Our immune system consists of a complex network of cells and molecules working together to defend the body from invading external pathogens. When our body is challenged by a pathogen, such as a virus, bacteria, or toxic chemical, the immune system immediately reacts through the development of an inflammatory response.
Neutrophils, a type of white blood cell, play a master role in regulating inflammatory responses, since they are primarily recruited to recognize and clear pathogenic elements through various mechanisms. One of the most effective neutrophil-mediated self-defense strategies is the production of Neutrophil Extracellular Traps (NETosis). This mechanism entraps pathogens in a biological trap or net, followed by ingestion and clearance. Without this response, we would be highly vulnerable to any pathogenic threat. That said, the equilibrium between NETosis and inflammation must be finely tuned to avoid an overreactive response that may cause excessive inflammation and potentially harm our healthy tissues.

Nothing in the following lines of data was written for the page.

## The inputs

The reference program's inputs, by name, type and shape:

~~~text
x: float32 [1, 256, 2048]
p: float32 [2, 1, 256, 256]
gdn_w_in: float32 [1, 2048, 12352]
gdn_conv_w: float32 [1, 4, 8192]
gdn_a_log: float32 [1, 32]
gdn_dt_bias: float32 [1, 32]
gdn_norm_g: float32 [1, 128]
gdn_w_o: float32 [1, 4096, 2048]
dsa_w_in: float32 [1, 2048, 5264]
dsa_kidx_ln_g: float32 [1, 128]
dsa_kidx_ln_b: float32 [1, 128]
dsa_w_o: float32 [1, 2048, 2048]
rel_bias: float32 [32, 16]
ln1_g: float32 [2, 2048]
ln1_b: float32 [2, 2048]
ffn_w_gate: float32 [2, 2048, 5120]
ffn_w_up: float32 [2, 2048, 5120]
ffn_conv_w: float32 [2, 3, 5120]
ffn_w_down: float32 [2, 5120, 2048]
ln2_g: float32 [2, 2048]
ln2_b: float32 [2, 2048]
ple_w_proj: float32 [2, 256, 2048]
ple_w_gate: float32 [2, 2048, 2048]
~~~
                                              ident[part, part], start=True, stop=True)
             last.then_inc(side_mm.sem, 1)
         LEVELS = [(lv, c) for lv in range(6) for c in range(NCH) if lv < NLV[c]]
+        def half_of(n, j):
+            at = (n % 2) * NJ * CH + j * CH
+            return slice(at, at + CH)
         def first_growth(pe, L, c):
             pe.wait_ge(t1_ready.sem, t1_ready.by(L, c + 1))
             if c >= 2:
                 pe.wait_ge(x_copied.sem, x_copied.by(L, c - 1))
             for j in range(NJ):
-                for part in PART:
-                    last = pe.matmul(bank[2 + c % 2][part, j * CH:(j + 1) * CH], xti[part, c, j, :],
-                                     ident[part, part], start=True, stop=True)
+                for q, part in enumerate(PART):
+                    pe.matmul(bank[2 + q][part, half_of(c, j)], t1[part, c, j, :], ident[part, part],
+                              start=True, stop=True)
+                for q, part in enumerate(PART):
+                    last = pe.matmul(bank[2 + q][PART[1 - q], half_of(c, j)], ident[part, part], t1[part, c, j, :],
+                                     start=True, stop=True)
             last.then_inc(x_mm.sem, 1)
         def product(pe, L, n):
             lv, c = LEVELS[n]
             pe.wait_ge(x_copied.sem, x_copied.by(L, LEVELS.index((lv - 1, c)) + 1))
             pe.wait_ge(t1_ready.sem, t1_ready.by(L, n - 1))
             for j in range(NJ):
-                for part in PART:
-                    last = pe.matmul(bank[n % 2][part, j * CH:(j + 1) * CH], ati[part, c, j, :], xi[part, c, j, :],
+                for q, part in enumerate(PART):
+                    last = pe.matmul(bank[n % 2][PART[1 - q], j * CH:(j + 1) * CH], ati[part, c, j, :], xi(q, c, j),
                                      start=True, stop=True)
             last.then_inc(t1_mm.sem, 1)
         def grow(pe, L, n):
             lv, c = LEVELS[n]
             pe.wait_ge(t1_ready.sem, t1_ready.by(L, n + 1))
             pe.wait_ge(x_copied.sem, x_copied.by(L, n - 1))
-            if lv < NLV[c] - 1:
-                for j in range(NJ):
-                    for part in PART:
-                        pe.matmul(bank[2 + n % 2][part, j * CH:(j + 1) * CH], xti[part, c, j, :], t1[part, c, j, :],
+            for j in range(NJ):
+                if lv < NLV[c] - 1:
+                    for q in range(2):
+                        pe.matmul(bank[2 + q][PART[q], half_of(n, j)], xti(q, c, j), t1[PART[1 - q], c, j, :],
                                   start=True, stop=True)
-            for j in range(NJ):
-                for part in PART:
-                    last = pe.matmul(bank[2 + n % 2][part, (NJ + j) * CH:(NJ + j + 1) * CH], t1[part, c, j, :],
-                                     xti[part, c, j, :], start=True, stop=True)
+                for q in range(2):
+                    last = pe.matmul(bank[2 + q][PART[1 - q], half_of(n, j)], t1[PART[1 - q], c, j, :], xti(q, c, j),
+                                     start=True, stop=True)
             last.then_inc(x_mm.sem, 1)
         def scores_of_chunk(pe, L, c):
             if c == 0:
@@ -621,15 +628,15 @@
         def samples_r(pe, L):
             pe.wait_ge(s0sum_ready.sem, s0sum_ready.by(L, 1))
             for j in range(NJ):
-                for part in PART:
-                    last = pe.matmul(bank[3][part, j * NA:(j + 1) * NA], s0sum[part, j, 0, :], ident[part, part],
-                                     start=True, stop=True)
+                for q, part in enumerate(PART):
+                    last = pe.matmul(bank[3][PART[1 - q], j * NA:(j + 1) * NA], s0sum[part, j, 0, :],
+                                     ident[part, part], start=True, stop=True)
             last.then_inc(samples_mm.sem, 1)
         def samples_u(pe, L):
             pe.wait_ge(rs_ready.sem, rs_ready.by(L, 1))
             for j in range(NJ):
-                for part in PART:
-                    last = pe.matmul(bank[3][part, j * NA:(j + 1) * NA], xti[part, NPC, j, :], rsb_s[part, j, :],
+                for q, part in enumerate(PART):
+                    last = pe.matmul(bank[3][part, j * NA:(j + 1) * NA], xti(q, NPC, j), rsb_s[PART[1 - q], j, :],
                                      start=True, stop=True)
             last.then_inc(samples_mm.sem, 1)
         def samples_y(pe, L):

A novel approach to inflammation
Interleukin 8 (IL-8, more recently referred to as CXCL-8) is an inflammatory signaling molecule, notably involved in neutrophil recruitment and activation of NETosis during the inflammatory response. In particular, high IL-8 gene expression or protein levels (in serum or tissues from patients) have been associated with pathogenic inflammatory signaling and disease progression. Based on this background, Dompé focused on designing a molecule able to modulate the immune response triggered by Il-8 signaling. Through a comprehensive analysis of putative targets, our research team selected the antagonists of IL8-receptors, CXCR1 and CXCR2, as the most effective candidates for regulating this inflammatory signaling. Therefore, we designed Reparixin, a non-competitive allosteric antagonist, that may be capable of inhibiting IL-8-activated signaling without altering IL-8/CXCR1/2 binding and physiological turnover, which remain critical for a normal immune response.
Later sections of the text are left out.